I'm working on anomaly detection in CTU-13 dataset. Records are labeled and there are a few categorical features with many categories (for example one of the features "State" has over 250 possible, categorical values - and there are more categorical features!). I could (and probably will, at some point) perform one-hot-encoding, but for now I decided not to, because I would end up with 10 original features, 250 new, sparse features. That's why I decided to pandas.factorize
my categorical features and then treat them like numerical ones.
However - sklearn's OSVM works really slowly unless data is standarized. I have already applied QuantileTransformation
to my features that are numerical by nature (like "duration", "number of bytes" etc.) and performance of my classifier got drastically better (time of execution was much shorter and overall accuracy of my classification got higher).
Now, I'm aware standarization/normalization these features is wrong, because numbers created through factorization don't represent anything but the category.

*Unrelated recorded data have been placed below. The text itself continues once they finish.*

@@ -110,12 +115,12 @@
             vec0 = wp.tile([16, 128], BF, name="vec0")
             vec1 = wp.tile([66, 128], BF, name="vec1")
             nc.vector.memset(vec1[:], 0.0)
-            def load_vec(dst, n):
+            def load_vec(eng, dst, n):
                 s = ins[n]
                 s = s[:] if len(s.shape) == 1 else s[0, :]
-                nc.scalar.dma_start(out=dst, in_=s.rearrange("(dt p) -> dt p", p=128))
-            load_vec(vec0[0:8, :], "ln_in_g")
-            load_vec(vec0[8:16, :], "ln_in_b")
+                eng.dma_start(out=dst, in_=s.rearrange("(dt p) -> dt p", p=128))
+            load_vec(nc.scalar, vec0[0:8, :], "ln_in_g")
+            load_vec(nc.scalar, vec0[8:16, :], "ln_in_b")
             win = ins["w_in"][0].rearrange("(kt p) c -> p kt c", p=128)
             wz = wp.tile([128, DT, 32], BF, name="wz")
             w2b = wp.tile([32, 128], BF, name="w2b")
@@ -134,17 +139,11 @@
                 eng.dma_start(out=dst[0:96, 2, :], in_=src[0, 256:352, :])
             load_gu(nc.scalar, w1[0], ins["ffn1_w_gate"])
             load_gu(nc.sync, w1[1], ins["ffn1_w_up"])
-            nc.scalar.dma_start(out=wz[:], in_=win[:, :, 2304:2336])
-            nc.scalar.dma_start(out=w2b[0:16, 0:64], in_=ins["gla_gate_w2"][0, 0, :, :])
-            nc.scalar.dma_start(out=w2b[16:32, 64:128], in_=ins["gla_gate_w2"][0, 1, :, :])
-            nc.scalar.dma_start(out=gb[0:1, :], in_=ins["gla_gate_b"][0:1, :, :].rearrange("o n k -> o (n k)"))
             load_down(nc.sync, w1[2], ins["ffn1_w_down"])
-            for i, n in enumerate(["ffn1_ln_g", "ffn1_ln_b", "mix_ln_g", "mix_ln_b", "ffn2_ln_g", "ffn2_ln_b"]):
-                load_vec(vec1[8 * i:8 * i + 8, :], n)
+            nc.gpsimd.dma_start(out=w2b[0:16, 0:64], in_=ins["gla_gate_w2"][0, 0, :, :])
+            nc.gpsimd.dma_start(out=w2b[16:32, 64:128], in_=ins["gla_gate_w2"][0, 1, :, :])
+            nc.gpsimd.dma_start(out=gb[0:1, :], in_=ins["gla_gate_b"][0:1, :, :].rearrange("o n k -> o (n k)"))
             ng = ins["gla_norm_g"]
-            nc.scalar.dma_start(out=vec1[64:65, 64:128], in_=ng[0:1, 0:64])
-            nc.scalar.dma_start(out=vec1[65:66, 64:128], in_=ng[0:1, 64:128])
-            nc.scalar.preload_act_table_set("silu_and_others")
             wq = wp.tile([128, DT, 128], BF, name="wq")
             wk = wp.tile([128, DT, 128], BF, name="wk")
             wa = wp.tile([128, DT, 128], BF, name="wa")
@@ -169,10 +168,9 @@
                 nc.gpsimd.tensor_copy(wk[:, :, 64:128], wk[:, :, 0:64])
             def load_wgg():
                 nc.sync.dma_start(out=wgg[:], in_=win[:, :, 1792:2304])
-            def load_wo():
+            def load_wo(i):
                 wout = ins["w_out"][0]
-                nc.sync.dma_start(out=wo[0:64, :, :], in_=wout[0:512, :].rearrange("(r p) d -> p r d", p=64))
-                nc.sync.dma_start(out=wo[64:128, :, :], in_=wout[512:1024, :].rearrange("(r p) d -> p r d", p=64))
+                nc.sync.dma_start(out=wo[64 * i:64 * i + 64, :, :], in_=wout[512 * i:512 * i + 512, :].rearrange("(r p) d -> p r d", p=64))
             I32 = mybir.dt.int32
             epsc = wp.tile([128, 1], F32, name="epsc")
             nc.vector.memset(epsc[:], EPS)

Regardless, I have already tried using StandardScaler
and as I expected, time of execution dropped drastically (we are talking about drop from 3-4h to 20 minutes). When it comes to results... This is interesting. AUC dropped significantly in 4 out of 5 tested scenarios, but other metrics (accuracy, recall, F1 score) spiked up to almost 90 percent (from 70-ish). This suggests there may be a way to somehow optimize my input for good execution time and classification scores, but perhaps it's not as simple as scaling these features.
Articles I found on the internet would factorize these categorical data, but never really did anything more about it, so I had hard time finding a solution other than one-hot-encoding. Should I just jump to it? Is there a better way to factorize data, so it's scaled/standarized already?